Do you often experience painful sensations in your teeth even when performing normal activities such as brushing, drinking, and eating hot or cold things? Sounds like you are suffering from teeth sensitivity. This condition can be brought on by various factors from root canal treatments to braces. Apart from being very uncomfortable, it can also make you unable to consume many eatables. You might have found yourself wondering what the treatment might be to cure this discomfort.
Teeth sensitivity can generally be caused by several problems. Luckily, there are some effective solutions to reduce tooth sensitivity considerably. Some of these can even be done easily at the comfort of your home.
Let us take a look at some of the best treatments for teeth sensitivity and help you get rid of your pain.
Use Toothpaste Made Specially for Sensitive Teeth
You might have heard of toothpaste for sensitive teeth. Switching your toothpaste can be helpful in treating your symptoms. Teeth sensitivity is caused by exposed nerves. Basically, there are gaps or holes in your enamel that allow your nerves to get exposed to the things you put in your mouth. Generally, these toothpaste have an ingredient that covers the tiny holes in your dentin and enamel. This decreases the amount of exposure the sensitive nerves in your teeth will receive overtime.

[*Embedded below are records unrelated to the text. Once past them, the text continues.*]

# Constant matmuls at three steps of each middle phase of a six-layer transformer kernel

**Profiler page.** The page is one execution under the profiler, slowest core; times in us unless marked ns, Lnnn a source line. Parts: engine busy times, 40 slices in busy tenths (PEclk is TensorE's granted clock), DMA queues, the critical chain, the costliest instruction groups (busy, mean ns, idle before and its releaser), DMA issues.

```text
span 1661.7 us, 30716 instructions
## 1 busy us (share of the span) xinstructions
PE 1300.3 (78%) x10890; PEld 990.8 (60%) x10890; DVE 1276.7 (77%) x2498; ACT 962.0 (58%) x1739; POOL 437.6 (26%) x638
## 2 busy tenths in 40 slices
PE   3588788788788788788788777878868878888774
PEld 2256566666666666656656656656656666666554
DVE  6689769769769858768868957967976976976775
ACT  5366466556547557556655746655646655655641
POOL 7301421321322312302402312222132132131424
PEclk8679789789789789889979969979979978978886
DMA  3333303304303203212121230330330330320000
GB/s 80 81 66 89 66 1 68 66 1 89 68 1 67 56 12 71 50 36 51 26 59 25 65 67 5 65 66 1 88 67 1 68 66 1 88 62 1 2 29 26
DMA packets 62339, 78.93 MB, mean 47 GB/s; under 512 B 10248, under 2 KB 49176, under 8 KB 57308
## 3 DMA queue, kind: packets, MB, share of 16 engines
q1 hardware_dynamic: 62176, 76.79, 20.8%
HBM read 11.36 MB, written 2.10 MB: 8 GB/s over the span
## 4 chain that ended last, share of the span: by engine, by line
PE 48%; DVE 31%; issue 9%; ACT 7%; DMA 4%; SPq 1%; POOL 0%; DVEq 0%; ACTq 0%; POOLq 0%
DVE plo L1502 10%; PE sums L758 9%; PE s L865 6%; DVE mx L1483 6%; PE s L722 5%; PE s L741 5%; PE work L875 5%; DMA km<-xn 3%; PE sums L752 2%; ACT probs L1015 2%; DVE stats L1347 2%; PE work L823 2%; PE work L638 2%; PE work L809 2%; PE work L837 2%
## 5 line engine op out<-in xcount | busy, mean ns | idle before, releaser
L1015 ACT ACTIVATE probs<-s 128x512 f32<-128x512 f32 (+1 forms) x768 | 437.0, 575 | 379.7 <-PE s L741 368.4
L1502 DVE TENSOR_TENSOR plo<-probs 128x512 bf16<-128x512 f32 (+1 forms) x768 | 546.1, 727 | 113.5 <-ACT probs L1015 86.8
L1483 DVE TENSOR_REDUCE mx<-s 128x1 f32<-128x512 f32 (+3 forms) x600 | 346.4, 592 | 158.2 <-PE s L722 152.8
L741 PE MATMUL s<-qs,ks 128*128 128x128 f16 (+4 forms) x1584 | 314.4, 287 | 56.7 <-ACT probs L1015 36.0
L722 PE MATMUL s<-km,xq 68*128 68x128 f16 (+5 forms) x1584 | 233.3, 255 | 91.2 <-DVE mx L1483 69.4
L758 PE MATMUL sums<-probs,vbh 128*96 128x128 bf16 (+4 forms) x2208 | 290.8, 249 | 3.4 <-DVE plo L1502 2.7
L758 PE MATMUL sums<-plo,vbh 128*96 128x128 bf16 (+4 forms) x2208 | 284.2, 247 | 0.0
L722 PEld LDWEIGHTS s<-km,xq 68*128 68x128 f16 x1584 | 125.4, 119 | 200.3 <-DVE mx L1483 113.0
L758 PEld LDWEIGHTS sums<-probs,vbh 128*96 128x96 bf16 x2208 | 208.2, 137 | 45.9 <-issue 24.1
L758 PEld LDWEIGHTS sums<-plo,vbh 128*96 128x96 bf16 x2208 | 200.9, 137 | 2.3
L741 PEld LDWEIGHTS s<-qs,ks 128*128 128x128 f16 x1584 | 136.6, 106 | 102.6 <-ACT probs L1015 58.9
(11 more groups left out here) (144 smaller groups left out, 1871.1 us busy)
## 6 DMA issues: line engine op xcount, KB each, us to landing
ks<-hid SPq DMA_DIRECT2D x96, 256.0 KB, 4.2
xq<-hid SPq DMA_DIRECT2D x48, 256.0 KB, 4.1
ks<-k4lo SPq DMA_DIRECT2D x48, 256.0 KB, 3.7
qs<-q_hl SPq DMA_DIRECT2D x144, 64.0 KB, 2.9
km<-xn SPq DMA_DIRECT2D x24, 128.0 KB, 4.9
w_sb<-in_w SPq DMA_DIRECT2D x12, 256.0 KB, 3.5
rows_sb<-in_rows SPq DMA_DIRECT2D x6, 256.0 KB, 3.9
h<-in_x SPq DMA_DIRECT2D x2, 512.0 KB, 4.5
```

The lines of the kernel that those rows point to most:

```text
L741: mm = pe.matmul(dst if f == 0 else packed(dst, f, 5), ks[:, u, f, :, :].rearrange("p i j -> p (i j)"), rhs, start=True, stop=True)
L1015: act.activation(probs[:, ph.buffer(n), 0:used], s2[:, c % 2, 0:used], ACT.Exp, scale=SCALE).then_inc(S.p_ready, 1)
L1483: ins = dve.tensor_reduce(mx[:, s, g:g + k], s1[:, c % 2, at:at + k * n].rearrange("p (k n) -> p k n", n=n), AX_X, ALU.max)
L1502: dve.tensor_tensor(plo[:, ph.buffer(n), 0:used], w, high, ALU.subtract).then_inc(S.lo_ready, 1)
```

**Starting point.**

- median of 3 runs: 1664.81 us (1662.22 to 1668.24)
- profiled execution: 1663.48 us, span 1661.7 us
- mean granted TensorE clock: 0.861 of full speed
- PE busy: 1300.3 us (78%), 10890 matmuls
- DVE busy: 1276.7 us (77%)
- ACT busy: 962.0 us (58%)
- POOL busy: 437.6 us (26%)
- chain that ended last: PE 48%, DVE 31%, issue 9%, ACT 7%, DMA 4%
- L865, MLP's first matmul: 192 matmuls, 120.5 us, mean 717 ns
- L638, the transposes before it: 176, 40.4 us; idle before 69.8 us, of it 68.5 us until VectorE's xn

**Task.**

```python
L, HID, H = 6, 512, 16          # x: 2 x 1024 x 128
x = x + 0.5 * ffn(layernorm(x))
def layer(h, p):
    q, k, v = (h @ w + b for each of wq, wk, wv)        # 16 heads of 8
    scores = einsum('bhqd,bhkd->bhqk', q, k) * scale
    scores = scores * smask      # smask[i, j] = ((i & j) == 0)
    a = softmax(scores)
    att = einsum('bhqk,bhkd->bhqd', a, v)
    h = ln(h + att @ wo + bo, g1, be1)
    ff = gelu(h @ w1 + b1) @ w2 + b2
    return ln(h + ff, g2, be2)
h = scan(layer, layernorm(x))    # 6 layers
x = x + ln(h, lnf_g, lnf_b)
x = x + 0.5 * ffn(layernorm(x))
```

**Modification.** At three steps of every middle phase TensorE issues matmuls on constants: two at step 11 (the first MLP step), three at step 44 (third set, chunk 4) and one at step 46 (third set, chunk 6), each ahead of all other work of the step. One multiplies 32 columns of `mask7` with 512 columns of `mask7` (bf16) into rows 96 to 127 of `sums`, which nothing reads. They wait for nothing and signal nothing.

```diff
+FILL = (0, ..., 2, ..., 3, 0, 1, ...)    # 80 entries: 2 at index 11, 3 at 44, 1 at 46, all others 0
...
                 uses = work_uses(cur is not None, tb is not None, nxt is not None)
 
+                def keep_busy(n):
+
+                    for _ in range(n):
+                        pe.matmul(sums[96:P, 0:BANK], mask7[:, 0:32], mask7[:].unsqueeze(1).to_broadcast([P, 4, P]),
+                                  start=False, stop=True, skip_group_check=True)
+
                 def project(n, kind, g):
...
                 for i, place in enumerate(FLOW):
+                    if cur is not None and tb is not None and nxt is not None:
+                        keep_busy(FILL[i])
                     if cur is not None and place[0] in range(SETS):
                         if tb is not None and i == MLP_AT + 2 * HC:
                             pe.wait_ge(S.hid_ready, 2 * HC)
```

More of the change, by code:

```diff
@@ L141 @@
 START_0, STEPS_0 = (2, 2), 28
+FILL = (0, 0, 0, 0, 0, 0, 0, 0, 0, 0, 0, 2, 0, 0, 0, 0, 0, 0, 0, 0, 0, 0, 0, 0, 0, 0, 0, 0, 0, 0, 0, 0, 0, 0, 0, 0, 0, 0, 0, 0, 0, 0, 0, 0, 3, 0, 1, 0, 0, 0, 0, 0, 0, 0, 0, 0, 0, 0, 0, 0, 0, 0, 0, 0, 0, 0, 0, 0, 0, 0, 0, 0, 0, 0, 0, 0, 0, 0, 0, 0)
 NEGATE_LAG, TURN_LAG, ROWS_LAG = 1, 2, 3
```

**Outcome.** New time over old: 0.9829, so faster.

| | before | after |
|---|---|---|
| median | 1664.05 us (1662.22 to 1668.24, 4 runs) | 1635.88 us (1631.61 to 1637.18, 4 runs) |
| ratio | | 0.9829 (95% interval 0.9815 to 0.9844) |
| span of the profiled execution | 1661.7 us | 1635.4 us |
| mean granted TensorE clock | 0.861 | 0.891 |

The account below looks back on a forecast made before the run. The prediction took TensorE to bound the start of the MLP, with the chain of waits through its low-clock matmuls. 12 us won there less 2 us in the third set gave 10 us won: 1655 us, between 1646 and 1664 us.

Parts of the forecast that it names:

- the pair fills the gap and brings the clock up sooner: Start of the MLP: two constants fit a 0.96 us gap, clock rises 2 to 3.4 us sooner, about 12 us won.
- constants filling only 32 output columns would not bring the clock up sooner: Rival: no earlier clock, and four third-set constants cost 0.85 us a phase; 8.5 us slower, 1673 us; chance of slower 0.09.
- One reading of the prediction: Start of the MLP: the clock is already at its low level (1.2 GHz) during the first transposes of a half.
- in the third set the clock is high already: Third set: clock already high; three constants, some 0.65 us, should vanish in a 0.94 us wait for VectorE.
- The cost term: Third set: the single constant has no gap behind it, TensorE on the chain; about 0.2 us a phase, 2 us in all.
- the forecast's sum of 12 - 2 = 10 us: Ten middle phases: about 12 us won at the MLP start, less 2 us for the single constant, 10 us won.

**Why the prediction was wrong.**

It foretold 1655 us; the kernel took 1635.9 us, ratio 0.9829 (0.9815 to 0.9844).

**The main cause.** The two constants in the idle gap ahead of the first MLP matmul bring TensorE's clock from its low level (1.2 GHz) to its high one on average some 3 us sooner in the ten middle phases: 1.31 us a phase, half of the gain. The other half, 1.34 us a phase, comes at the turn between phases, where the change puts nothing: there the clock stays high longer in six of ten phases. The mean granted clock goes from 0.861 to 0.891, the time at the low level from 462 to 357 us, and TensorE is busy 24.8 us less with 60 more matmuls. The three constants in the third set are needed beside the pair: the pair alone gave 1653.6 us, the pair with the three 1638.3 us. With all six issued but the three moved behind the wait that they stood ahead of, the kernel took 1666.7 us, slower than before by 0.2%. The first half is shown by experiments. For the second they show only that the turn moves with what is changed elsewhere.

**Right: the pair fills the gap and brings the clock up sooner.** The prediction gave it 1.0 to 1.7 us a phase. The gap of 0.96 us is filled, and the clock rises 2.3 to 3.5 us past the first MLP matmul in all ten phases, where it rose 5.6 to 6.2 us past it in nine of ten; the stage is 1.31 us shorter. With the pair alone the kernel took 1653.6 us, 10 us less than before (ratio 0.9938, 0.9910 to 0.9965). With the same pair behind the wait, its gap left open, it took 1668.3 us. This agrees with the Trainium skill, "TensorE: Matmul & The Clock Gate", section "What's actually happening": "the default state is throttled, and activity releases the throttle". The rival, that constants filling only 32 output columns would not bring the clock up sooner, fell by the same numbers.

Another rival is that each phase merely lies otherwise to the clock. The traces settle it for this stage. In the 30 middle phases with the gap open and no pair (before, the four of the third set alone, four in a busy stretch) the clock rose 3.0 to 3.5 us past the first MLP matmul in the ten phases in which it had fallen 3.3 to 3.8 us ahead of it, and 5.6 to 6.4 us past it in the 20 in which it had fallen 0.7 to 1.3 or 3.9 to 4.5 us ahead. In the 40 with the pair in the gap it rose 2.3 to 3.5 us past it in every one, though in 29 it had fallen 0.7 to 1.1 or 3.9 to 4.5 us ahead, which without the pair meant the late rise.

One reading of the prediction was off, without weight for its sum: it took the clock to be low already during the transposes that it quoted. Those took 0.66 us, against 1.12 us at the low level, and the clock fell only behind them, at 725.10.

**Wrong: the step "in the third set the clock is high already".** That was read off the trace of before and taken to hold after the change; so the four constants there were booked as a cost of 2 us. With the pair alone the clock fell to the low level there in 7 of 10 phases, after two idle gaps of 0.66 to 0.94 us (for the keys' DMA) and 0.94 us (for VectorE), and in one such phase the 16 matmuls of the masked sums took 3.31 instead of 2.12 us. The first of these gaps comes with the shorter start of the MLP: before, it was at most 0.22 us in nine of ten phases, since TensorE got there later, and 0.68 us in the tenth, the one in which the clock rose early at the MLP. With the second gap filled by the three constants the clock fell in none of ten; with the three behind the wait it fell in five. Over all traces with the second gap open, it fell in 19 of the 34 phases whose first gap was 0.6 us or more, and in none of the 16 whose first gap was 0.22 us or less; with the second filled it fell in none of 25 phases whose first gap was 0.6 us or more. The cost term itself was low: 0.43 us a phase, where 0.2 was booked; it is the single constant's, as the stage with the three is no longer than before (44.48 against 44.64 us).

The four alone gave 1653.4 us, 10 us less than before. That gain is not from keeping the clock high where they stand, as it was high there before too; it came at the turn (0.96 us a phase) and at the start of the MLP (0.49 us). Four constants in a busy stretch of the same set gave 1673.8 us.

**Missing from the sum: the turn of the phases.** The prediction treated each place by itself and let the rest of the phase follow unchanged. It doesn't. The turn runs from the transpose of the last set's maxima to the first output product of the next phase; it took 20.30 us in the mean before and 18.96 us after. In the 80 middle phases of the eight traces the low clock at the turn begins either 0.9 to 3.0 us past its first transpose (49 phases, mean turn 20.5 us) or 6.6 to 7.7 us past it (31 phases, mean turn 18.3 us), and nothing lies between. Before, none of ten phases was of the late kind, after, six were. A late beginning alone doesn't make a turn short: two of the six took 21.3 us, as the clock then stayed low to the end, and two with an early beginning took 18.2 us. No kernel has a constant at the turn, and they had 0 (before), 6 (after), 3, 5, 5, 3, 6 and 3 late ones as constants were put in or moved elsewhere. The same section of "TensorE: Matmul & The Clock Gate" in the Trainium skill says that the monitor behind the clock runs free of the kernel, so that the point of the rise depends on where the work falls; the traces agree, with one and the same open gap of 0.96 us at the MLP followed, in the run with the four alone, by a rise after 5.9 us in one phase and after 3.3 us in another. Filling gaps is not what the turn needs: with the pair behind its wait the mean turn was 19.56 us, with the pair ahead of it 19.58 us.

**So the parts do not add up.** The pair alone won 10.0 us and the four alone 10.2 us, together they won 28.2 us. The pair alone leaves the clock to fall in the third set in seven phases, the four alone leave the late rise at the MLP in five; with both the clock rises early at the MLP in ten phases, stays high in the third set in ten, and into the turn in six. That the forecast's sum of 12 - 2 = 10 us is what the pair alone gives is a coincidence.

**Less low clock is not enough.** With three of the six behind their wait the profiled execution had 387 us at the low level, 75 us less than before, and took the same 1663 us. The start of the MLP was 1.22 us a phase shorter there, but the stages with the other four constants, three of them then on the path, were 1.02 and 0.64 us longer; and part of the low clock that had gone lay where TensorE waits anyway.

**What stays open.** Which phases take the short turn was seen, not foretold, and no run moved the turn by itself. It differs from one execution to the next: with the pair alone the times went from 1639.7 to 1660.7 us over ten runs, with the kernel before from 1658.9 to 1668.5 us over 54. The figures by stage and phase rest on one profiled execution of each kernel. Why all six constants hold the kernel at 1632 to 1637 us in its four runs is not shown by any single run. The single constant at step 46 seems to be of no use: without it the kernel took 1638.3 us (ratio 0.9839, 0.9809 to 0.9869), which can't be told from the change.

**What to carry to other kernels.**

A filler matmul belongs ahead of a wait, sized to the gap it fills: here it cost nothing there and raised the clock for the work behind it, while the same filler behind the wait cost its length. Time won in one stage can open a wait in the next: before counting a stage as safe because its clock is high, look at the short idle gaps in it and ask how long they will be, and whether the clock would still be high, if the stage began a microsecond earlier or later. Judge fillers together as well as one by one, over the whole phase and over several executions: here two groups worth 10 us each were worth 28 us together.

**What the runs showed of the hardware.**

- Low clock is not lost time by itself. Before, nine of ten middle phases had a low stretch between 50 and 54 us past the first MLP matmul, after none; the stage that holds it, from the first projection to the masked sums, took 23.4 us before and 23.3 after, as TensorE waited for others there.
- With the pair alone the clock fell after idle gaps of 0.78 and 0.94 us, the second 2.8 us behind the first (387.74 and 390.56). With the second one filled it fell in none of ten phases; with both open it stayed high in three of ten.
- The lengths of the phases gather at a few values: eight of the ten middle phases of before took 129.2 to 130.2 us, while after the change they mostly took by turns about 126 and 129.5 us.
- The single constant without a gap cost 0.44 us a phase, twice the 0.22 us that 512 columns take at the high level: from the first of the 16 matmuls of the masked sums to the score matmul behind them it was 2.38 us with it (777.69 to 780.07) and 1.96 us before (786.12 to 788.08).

Use Soft Toothbrushes for Brushing
This one is a simple tip. Use only soft toothbrushes to brush your teeth. Changing your toothbrush can work wonders over long periods of time. If your toothbrush has stiff bristles, it can cause more wear and tear to your teeth. Sure your teeth will get clean faster but these hard bristles are actually expanding the holes in your dentin and enamel making your condition worse. Abrasive kinds of toothpaste and stiff bristles are tough on your enamel. They make the microscopic holes on your enamel even bigger. Not only does this lead to more sensitivity, but it can also irritate your nerves. Stiff bristles can make your gum recession worse and expose your sensitive nerves and dentin. They can even scrape off some protective layers. Switch to a soft-bristled toothbrush and brush mildly. It will help you shield the surface of your teeth and maintain the integrity of your gums.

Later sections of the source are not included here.